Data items
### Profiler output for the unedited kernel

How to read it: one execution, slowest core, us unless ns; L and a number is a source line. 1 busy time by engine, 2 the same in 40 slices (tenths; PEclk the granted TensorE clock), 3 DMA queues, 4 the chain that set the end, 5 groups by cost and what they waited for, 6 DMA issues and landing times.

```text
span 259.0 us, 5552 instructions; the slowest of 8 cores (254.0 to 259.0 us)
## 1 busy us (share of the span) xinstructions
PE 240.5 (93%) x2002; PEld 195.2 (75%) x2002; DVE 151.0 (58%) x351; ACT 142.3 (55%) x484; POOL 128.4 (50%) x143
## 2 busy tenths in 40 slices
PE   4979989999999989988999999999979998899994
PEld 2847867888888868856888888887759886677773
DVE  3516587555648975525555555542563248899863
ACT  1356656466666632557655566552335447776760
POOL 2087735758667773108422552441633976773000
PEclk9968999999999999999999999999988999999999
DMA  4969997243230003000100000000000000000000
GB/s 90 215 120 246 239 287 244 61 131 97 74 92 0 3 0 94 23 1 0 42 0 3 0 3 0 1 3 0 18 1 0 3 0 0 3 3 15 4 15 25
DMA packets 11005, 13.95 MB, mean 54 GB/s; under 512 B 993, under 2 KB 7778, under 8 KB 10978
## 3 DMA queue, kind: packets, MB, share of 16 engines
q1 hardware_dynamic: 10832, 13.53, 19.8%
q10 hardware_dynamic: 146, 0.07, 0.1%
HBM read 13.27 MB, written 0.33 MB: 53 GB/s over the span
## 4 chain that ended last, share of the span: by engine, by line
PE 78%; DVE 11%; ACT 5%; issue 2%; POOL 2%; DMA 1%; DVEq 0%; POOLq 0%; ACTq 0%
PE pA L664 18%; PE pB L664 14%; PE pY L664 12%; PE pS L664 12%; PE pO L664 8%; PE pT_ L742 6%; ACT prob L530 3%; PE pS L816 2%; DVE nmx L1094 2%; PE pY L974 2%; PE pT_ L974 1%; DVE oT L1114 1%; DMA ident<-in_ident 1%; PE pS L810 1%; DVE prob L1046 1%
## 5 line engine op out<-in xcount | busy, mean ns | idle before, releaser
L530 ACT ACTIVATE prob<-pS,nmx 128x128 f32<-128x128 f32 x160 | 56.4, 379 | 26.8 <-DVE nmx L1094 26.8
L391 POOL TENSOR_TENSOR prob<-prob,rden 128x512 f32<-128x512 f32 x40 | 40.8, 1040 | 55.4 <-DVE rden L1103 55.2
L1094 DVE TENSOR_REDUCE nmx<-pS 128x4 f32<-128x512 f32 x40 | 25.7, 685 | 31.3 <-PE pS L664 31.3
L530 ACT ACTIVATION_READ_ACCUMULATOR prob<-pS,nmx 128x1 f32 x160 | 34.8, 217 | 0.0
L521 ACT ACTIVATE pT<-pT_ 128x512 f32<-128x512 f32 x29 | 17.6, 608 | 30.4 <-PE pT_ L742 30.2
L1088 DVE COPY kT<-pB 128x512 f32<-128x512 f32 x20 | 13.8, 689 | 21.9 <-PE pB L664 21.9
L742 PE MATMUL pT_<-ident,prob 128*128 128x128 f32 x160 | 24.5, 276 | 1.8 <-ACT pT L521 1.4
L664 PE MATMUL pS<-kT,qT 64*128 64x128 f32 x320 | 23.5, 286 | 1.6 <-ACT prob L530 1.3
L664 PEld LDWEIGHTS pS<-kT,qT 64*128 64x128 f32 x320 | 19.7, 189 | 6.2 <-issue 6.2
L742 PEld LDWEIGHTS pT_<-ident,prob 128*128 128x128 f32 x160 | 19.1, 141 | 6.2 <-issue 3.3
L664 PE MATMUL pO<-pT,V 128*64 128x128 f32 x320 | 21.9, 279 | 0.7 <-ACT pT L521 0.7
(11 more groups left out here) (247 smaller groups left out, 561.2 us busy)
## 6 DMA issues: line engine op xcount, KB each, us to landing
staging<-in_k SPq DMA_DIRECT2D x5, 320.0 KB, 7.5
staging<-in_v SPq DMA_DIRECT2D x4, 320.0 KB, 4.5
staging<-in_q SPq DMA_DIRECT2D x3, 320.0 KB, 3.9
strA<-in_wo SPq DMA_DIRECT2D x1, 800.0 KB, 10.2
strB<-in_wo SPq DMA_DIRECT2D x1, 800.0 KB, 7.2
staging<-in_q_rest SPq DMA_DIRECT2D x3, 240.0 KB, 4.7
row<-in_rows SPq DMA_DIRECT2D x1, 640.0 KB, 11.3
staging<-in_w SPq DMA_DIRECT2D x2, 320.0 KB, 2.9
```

# Assignment
Count the lines of the entries that hold the string "xcount", then state that number and nothing more.

# Task solution
2